La cittadina conserva tuttora l'impronta medioevale.
Mura tre-quattrocentesche circondano il vecchio incasato, con elementi di
pregevole fattura.
Il primo insediamento, forse pagus del vicino vicus di Rapagnano, sorse vicino
alla Turris patritia, databile intorno al VI sec. ed oggi scomparsa, che solo in
periodo carolingio cominciò ad assumere il nome di San Patrizio.

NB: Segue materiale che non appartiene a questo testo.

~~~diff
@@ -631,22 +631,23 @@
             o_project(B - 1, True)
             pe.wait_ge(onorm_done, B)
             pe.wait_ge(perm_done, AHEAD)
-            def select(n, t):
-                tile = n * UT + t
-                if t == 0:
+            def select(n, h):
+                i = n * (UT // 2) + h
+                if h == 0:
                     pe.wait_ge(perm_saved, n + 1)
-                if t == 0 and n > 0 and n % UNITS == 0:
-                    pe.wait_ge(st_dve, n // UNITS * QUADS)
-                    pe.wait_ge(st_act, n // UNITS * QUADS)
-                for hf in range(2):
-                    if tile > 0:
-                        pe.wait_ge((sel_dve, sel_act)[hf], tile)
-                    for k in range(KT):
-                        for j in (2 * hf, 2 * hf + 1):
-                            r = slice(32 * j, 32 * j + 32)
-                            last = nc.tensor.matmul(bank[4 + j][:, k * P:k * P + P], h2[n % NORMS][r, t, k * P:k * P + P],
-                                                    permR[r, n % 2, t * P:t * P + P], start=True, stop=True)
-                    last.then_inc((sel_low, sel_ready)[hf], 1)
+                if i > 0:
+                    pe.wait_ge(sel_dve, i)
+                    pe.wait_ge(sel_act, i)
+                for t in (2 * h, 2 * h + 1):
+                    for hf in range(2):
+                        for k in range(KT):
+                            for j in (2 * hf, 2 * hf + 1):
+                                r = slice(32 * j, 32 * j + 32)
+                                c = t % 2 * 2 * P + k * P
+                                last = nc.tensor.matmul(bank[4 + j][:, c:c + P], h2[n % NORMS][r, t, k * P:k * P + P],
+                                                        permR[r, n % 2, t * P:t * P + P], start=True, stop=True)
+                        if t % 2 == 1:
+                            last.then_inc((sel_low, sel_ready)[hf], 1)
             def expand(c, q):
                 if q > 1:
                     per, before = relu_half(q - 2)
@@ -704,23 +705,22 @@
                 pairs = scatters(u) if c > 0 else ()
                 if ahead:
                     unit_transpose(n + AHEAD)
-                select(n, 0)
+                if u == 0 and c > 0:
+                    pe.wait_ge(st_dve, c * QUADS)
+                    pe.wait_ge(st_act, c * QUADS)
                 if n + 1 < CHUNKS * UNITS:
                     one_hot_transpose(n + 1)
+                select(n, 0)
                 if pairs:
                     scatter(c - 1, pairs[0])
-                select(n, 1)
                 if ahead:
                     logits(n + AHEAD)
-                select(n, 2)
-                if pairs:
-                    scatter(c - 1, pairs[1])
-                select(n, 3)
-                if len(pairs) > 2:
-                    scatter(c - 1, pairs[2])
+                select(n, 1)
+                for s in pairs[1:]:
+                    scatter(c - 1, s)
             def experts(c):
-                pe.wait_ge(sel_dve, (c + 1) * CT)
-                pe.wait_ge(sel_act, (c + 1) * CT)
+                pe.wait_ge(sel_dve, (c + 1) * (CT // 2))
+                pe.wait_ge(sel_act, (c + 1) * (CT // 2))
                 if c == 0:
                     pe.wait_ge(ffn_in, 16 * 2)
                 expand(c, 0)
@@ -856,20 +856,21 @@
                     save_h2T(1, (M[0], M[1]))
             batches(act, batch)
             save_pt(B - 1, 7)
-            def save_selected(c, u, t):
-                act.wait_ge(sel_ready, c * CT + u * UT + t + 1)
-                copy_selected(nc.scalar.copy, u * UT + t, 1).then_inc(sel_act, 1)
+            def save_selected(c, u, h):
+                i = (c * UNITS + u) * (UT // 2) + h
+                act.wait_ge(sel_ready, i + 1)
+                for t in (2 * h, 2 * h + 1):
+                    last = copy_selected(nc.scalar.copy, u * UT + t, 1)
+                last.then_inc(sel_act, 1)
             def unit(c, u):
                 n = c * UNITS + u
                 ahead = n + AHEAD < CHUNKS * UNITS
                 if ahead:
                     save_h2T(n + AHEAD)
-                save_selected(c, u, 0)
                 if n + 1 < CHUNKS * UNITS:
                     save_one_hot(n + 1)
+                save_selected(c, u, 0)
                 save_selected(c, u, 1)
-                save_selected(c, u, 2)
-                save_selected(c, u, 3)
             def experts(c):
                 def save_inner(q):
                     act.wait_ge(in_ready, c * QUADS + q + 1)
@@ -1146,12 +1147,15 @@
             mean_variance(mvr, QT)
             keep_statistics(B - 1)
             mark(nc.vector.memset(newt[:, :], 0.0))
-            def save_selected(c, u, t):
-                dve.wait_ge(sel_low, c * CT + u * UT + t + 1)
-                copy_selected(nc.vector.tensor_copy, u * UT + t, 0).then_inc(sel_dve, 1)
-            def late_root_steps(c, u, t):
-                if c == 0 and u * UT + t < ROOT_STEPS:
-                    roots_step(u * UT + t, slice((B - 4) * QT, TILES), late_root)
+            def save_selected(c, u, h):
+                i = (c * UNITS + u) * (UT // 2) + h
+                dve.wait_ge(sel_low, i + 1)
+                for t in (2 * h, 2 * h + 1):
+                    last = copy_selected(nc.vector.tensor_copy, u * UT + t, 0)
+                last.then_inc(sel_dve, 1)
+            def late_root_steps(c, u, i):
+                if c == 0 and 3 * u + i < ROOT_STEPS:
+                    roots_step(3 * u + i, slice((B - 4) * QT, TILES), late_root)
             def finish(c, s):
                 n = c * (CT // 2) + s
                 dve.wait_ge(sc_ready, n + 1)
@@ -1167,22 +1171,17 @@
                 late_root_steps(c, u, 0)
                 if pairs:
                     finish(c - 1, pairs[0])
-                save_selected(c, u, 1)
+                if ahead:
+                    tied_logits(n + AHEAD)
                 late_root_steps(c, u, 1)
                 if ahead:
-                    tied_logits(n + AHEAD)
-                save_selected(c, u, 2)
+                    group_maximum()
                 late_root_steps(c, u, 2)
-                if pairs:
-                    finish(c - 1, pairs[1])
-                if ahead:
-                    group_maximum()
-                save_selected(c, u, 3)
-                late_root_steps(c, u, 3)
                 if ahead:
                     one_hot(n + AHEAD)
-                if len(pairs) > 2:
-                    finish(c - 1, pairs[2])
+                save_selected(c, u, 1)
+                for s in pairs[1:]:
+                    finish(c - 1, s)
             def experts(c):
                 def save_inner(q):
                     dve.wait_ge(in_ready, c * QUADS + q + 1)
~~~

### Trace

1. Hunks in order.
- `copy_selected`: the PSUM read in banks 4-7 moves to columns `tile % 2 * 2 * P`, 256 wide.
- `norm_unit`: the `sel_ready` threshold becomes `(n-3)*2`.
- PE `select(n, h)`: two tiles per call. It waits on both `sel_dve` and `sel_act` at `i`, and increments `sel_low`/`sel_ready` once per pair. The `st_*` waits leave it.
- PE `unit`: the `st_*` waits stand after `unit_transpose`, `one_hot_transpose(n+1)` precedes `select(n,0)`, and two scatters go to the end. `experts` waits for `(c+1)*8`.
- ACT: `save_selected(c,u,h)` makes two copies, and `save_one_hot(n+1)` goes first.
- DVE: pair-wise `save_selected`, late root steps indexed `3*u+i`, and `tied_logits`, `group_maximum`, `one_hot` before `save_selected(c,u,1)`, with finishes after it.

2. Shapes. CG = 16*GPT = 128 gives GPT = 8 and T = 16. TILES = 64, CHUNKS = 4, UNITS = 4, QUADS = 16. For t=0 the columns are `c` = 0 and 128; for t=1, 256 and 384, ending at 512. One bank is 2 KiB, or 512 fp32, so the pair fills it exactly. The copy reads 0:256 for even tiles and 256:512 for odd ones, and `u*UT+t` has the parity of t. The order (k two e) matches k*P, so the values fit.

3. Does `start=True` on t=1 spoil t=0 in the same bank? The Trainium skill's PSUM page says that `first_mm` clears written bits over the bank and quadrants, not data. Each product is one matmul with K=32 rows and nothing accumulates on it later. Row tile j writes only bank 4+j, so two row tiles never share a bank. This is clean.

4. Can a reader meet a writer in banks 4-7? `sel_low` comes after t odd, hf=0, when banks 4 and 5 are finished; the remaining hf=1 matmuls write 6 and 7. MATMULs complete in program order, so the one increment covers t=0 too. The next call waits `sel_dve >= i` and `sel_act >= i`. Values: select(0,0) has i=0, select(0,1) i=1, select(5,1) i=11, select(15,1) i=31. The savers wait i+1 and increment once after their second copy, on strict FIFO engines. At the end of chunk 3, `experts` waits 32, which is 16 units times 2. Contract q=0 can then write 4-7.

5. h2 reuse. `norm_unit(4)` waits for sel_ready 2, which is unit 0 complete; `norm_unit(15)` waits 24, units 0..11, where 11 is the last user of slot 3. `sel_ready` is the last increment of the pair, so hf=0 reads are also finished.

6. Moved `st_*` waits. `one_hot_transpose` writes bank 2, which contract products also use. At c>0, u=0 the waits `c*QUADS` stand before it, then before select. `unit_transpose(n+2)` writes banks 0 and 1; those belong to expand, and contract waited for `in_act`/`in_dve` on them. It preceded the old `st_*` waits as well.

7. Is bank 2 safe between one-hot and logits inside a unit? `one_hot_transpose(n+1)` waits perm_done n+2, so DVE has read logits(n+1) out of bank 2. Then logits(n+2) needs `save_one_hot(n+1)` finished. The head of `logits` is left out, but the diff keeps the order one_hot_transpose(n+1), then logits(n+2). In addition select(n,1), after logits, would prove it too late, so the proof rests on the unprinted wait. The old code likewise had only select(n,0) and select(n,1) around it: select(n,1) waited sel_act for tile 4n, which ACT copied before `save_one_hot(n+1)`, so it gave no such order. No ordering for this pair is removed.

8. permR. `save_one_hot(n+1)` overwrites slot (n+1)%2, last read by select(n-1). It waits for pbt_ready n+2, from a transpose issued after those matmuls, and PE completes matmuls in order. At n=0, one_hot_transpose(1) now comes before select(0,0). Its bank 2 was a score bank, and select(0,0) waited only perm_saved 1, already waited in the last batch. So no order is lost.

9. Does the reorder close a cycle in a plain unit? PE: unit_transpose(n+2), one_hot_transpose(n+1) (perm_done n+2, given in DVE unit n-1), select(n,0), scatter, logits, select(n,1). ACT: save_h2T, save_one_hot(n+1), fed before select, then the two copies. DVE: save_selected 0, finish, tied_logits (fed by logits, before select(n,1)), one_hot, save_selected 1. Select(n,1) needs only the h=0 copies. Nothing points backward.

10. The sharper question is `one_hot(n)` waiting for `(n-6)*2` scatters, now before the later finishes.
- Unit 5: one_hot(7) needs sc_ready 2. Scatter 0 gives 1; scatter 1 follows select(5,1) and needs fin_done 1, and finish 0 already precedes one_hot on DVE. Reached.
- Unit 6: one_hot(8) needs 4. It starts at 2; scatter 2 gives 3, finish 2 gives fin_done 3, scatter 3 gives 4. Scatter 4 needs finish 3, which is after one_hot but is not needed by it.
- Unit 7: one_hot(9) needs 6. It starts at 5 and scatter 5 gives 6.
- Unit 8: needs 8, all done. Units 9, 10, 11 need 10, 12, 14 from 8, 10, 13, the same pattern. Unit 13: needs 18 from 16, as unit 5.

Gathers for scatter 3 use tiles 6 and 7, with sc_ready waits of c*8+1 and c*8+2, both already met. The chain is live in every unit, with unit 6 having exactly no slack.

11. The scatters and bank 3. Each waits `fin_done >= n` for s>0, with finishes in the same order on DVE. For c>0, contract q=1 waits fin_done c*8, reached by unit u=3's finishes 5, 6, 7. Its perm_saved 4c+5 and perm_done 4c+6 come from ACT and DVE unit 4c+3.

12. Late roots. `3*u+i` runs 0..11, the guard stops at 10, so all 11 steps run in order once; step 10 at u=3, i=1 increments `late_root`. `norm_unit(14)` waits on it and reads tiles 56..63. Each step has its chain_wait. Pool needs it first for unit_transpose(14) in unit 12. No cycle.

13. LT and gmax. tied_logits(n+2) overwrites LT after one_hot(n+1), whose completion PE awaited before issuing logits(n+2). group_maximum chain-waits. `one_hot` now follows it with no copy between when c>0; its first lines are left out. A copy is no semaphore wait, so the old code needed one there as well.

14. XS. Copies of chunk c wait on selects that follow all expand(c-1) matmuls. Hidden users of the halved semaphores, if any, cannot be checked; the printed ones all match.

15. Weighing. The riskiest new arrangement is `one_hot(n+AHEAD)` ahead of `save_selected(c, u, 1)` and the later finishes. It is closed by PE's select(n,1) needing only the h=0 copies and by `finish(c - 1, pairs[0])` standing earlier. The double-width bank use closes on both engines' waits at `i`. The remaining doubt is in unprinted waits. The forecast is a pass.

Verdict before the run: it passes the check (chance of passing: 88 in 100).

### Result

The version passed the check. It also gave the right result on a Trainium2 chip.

Elevata alla dignità di comune, intorno al 1258 fu ceduto a Fermo da Manfredi
e nel 1301 cercò inutilmente di costituirsi come comune libero. In epoca
rinascimentale, fu sottomessa al duca Valentino, figlio di papa Alessandro
Borgia.
Nel 1443, schieratosi con Francesco Sforza, fu distrutto dalle milizie pontificie.
Fu ricostruito due anni dopo a spese del comune di Fermo.
Conobbe alterne vicende storiche, purtroppo insanguinate da distruzioni, cercando
sempre di conservarsi a libero comune.
Le mura di fortificazione sono del sec. XV. Sul lato sud è la Porta da Sole ed
addossato alla cinta muraria è situato il Palazzo Comunale.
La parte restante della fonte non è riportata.